■ WHAT TO WORK ON
Two lines in the data below mark the range: the one with "The change borrows" and the one with "slots come free.". Return both, along with every line between them, exactly.

■ INPUT DATA

>>

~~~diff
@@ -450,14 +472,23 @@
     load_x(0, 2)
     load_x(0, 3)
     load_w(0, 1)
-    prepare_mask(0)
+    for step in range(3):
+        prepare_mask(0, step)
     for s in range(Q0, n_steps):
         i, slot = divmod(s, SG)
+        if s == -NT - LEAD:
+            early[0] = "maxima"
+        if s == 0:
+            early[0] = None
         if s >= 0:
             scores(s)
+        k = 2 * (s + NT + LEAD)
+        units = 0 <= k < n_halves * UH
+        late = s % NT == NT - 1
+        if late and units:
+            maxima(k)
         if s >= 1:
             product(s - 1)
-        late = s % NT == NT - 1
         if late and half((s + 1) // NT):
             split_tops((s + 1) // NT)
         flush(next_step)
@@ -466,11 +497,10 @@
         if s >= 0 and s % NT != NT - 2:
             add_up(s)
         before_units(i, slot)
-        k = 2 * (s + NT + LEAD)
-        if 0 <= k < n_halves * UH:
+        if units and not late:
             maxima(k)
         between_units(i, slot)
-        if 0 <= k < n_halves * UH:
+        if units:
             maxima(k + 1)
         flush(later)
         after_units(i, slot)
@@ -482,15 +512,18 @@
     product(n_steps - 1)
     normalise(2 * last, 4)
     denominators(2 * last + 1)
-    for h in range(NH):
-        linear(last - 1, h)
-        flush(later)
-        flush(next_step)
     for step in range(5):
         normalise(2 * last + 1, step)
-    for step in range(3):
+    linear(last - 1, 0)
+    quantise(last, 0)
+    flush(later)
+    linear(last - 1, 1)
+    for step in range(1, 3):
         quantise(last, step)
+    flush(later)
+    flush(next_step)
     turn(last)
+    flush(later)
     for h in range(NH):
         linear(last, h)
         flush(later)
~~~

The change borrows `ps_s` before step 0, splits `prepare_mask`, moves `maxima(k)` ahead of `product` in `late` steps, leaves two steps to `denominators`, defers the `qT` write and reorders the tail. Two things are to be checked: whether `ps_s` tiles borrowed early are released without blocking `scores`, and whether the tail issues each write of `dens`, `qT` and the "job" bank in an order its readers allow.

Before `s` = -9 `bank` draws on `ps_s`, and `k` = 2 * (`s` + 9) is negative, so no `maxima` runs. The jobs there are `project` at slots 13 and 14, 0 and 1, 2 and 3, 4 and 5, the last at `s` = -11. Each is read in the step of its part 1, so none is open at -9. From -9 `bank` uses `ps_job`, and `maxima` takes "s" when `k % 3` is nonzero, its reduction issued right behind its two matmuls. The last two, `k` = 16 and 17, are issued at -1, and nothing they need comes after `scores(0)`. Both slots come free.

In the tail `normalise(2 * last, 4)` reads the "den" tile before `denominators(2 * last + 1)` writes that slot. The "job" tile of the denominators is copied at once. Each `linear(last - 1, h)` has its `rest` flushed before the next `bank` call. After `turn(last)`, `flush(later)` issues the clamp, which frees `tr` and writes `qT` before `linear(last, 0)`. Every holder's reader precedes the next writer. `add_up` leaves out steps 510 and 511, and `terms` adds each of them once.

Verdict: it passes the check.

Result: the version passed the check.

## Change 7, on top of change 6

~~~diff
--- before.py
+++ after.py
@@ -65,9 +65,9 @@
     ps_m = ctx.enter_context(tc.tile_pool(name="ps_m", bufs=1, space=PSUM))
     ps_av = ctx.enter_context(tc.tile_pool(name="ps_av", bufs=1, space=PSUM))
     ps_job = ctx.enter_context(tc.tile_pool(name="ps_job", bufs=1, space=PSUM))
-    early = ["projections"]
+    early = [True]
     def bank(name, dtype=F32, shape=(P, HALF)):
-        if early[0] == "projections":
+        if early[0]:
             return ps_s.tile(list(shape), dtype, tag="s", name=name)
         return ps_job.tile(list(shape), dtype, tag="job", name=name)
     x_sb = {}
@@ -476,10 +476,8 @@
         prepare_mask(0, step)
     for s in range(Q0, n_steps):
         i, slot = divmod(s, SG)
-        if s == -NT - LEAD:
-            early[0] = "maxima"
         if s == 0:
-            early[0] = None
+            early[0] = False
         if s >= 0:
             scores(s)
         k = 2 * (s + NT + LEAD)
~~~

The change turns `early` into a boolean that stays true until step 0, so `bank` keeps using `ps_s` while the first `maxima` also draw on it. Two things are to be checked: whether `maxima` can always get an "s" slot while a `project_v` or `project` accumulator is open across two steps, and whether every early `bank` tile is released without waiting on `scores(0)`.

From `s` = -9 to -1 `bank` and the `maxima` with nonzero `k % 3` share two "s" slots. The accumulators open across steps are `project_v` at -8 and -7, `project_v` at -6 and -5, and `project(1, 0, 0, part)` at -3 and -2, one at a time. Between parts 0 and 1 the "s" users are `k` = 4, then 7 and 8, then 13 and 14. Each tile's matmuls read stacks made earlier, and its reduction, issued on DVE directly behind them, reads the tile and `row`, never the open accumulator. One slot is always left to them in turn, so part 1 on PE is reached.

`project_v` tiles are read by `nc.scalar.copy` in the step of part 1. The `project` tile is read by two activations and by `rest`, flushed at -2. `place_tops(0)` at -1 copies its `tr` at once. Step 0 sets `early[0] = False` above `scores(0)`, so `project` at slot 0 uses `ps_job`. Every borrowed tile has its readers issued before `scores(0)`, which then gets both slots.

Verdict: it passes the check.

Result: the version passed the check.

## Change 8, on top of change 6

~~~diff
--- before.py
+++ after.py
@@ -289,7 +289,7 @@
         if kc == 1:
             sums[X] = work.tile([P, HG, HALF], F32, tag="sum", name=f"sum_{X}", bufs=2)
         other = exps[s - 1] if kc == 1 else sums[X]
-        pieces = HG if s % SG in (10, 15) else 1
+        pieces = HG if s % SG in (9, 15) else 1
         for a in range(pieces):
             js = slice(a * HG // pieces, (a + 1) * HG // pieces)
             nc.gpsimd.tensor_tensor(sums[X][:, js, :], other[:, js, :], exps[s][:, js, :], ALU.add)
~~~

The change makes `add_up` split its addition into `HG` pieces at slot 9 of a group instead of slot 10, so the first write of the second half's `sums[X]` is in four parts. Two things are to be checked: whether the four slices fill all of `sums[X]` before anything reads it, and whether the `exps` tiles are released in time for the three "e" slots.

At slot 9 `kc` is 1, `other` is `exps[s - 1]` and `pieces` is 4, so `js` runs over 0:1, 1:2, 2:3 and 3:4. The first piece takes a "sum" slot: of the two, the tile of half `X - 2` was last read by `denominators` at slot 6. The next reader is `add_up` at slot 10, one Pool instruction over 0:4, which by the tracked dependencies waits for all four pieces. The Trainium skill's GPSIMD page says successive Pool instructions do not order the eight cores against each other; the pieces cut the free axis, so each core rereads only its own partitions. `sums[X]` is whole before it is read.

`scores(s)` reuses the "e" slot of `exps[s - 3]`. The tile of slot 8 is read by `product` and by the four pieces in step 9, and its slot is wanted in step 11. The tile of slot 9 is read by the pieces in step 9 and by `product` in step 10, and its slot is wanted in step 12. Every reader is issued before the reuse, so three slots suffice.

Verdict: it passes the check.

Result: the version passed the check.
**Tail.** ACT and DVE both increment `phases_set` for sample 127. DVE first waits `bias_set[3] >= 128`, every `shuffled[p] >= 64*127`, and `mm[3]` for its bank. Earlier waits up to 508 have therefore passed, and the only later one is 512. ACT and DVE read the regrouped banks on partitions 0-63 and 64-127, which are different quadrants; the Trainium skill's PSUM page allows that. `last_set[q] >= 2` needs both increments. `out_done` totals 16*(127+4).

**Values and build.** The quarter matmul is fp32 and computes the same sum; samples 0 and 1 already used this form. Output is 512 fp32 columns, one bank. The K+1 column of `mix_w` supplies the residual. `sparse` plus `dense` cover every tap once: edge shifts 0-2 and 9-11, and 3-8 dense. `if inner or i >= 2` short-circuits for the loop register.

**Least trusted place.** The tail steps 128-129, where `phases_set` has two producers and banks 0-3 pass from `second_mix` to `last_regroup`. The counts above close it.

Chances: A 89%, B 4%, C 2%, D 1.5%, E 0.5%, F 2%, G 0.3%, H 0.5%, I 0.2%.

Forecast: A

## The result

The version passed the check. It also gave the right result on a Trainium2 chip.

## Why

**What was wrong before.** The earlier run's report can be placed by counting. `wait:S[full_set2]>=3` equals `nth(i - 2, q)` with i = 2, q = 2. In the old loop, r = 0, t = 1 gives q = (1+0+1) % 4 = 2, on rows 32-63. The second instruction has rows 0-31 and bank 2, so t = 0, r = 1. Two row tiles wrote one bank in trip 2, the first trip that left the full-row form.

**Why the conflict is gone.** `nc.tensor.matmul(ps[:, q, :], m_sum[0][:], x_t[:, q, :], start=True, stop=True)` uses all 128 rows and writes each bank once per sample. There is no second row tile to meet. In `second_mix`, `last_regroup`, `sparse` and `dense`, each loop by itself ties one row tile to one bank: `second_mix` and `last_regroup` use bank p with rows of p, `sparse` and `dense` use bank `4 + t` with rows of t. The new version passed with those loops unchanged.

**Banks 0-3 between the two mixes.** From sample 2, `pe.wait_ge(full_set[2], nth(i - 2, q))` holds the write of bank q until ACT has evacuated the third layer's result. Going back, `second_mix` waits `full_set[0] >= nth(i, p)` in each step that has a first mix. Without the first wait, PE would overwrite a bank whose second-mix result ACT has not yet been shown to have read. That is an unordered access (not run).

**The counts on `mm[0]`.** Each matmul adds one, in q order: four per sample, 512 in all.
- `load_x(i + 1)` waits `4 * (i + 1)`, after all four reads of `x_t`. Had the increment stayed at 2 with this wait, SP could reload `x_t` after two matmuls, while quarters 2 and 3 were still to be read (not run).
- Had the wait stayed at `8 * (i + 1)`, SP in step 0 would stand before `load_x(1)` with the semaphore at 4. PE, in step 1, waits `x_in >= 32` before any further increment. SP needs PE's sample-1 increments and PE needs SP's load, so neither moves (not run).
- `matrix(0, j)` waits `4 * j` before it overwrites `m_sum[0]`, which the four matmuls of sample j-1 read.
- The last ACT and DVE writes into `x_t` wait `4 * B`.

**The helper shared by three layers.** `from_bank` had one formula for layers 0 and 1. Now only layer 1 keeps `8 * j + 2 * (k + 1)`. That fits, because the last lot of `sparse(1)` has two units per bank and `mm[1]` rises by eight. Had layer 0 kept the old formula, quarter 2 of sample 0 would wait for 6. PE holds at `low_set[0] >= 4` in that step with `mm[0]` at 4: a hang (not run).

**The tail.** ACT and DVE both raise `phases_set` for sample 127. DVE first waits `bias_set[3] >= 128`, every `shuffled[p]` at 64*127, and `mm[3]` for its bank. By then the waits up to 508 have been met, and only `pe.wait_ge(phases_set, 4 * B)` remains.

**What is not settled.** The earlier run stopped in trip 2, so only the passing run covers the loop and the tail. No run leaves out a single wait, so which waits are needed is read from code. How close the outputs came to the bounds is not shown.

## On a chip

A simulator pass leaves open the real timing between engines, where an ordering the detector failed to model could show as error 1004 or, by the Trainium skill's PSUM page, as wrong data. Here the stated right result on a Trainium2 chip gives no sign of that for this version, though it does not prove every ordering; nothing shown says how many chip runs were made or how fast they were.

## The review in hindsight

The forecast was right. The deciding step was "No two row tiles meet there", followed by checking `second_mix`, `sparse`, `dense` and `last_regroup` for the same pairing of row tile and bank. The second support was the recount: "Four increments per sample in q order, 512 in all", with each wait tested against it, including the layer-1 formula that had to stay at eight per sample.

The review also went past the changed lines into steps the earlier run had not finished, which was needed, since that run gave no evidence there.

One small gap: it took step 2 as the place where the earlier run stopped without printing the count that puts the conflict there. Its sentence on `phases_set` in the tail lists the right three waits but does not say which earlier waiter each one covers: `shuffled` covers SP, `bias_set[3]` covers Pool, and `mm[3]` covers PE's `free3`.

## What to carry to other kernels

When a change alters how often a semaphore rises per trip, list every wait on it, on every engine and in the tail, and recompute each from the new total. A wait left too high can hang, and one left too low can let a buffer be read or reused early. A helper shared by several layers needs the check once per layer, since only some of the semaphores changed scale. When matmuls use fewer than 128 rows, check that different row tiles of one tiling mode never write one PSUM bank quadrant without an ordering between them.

<<

■ REPLY
The change borrows `ps_s` before step 0, splits `prepare_mask`, moves `maxima(k)` ahead of `product` in `late` steps, leaves two steps to `denominators`, defers the `qT` write and reorders the tail. Two things are to be checked: whether `ps_s` tiles borrowed early are released without blocking `scores`, and whether the tail issues each write of `dens`, `qT` and the "job" bank in an order its readers allow.

Before `s` = -9 `bank` draws on `ps_s`, and `k` = 2 * (`s` + 9) is negative, so no `maxima` runs. The jobs there are `project` at slots 13 and 14, 0 and 1, 2 and 3, 4 and 5, the last at `s` = -11. Each is read in the step of its part 1, so none is open at -9. From -9 `bank` uses `ps_job`, and `maxima` takes "s" when `k % 3` is nonzero, its reduction issued right behind its two matmuls. The last two, `k` = 16 and 17, are issued at -1, and nothing they need comes after `scores(0)`. Both slots come free.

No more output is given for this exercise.